Azure OpenAI includes a content filtering system that works alongside the core models. This system runs both the prompt and completion through an ensemble of classification models aimed at detecting and preventing the output of harmful content.

The content filtering system detects and takes action on specific categories of potentially harmful content in both input prompts and output completions.

The addition of content filtering comes with an increase in safety, but also latency. There are many applications where this tradeoff in performance is necessary, however there are certain lower risk use cases where disabling the content filters to improve performance might be worth exploring.

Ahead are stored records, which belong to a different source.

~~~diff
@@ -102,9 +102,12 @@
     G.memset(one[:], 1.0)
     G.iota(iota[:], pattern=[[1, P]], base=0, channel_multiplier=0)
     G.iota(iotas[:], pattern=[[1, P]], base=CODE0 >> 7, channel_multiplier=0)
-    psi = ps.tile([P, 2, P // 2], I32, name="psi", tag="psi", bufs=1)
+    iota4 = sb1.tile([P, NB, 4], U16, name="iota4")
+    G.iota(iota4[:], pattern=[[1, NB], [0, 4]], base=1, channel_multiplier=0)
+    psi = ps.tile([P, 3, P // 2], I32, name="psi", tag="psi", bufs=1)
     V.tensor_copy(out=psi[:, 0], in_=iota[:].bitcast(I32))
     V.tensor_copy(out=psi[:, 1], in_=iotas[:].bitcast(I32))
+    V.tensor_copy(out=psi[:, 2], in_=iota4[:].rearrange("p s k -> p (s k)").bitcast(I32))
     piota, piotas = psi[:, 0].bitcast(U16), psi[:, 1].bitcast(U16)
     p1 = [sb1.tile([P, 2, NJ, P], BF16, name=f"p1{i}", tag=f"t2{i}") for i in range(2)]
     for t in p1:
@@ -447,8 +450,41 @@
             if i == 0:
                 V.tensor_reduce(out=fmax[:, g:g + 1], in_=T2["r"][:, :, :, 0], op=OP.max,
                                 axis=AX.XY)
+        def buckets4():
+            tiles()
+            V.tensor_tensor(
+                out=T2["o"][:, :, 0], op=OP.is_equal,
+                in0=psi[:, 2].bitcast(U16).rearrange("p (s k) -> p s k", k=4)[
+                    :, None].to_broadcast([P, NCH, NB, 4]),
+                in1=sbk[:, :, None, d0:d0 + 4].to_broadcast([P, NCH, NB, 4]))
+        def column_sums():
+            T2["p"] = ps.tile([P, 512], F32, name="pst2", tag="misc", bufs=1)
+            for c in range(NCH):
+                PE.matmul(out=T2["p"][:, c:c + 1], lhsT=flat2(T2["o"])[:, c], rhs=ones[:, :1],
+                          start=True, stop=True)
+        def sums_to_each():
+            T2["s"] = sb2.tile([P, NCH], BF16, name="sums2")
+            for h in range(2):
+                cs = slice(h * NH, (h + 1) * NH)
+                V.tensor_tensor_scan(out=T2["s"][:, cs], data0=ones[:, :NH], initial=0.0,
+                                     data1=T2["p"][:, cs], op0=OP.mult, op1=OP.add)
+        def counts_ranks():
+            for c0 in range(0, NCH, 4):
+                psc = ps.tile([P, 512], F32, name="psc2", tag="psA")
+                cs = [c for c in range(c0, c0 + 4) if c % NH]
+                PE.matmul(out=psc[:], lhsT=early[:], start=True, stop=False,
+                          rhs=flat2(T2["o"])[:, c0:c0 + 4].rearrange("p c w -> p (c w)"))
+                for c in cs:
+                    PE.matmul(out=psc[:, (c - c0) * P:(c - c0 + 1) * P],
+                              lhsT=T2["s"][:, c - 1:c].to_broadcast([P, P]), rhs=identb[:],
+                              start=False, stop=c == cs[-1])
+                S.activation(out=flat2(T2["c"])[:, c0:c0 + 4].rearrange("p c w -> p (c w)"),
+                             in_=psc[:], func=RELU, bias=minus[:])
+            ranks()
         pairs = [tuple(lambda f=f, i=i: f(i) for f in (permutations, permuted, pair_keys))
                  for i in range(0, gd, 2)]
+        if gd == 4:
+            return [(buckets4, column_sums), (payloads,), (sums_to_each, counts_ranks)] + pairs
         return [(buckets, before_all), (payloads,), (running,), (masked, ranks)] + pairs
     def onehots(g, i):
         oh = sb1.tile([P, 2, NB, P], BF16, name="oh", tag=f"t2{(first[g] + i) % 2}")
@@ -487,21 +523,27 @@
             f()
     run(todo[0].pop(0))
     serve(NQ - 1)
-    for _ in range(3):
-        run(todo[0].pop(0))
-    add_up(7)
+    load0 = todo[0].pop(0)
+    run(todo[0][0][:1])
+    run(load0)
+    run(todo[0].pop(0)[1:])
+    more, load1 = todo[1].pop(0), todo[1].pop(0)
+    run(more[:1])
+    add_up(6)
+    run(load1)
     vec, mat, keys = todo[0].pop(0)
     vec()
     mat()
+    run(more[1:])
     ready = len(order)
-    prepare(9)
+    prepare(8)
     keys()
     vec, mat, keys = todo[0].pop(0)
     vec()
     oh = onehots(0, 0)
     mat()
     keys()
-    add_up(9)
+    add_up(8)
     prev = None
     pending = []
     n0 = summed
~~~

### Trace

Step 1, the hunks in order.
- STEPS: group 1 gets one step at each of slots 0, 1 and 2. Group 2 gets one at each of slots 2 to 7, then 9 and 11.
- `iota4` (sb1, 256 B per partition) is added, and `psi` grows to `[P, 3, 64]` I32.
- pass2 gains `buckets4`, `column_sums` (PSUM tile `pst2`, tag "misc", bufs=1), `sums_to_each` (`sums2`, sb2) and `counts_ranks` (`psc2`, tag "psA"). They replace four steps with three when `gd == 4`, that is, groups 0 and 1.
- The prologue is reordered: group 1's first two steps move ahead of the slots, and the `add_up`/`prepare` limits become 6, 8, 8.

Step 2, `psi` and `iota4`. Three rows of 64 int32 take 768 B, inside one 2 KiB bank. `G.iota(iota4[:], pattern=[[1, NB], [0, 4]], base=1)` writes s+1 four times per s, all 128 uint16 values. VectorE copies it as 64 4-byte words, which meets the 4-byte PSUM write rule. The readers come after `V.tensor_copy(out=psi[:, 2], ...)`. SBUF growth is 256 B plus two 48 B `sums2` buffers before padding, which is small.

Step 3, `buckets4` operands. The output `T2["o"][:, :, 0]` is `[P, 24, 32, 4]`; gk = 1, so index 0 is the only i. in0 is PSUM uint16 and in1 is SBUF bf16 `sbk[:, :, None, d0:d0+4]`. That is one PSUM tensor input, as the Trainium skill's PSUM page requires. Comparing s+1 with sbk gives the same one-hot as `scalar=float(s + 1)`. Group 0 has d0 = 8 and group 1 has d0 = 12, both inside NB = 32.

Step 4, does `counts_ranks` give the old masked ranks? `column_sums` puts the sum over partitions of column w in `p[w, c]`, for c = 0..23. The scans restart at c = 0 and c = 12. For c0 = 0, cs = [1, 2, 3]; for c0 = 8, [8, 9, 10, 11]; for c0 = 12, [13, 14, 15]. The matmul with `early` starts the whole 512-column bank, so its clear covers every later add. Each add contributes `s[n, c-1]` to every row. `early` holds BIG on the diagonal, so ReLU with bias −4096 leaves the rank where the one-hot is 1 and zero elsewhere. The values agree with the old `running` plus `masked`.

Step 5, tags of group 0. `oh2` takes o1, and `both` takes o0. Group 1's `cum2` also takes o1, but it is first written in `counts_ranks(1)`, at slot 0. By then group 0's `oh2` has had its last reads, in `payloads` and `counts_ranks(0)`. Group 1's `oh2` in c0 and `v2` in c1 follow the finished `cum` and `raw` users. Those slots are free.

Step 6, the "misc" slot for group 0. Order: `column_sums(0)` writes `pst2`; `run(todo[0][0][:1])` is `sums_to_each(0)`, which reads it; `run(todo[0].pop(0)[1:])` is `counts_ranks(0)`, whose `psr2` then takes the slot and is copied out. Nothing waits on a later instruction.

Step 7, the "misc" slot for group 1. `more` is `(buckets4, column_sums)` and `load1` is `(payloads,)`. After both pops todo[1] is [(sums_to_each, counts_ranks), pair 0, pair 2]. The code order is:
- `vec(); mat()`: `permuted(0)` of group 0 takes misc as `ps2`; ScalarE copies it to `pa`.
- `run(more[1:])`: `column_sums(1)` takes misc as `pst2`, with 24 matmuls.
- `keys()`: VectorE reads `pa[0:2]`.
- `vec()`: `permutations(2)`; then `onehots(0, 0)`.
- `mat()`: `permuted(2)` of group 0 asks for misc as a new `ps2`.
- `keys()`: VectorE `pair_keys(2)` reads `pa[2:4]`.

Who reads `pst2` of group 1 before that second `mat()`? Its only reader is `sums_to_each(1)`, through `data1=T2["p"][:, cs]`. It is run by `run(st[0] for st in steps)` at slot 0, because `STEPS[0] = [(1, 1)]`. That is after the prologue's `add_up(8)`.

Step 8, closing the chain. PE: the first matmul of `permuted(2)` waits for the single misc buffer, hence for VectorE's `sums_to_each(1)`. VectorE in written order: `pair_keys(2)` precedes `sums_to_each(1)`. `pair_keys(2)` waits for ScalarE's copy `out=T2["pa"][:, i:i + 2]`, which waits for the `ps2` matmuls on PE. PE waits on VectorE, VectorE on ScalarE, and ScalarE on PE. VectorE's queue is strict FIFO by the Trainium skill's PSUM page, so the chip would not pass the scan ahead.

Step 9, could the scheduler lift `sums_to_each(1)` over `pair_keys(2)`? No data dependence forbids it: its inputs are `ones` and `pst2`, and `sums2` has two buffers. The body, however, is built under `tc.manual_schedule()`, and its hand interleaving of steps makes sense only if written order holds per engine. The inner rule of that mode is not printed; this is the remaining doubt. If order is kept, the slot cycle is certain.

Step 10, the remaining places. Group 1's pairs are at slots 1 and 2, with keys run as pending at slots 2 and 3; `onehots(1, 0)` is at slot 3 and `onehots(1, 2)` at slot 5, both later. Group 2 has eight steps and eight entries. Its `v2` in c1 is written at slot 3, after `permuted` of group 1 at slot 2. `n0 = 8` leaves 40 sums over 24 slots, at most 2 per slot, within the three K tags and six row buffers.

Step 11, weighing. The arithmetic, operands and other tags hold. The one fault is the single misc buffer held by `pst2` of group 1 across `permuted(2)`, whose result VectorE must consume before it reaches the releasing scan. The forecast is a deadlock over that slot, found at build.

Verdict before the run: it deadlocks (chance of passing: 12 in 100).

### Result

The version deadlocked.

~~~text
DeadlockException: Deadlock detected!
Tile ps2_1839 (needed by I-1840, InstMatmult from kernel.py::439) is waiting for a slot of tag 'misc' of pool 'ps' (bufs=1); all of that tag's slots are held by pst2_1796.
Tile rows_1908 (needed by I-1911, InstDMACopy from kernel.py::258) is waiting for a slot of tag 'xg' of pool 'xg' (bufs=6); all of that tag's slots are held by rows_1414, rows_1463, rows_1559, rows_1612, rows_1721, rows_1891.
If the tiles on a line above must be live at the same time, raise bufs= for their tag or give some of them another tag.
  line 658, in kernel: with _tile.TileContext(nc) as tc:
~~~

Learn more about requesting modifications to the default, content filtering policies.

Separation of workloads

Mixing different workloads on the same endpoint can negatively affect latency. This is because (1) they're batched together during inference and short calls can be waiting for longer completions and (2) mixing the calls can reduce your cache hit rate as they're both competing for the same space. When possible, it's recommended to have separate deployments for each workload.

Prompt size

While prompt size has less influence on latency than generation size, it affects the overall time, especially when the size grows large.

Batching

If you're sending multiple requests to the same endpoint, you can batch the requests into a single call. This reduces the number of requests you need to make and depending on the scenario it might improve overall response time. We recommend testing this method to see if it helps.

How to measure your throughput

We recommend measuring your overall throughput on a deployment with two measures:

  • Calls per minute: The number of API inference calls you're making per minute. This can be measured in Azure-monitor using the Azure OpenAI Requests metric and splitting by the ModelDeploymentName
  • Total Tokens per minute: The total number of tokens being processed per minute by your deployment. This includes prompt & generated tokens. This is often further split into measuring both for a deeper understanding of deployment performance. This can be measured in Azure-Monitor using the Processed Inference tokens metric.

For the full list of monitoring metrics, dimensions, and resource logs, see Azure OpenAI monitoring data reference.

Summary

  • Model latency: If model latency is important to you, we recommend trying out the GPT-4o mini model.
  • Lower max tokens: OpenAI has found that even in cases where the total number of tokens generated is similar the request with the higher value set for the max token parameter will have more latency.
  • Lower total tokens generated: The fewer tokens generated the faster the overall response will be. Remember this is like having a for loop with n tokens = n iterations. Lower the number of tokens generated and overall response time will improve accordingly.
  • Streaming: Enabling streaming can be useful in managing user expectations in certain situations by allowing the user to see the model response as it is being generated rather than having to wait until the last token is ready.
  • Content Filtering improves safety, but it also impacts latency. Evaluate if any of your workloads would benefit from modified content filtering policies.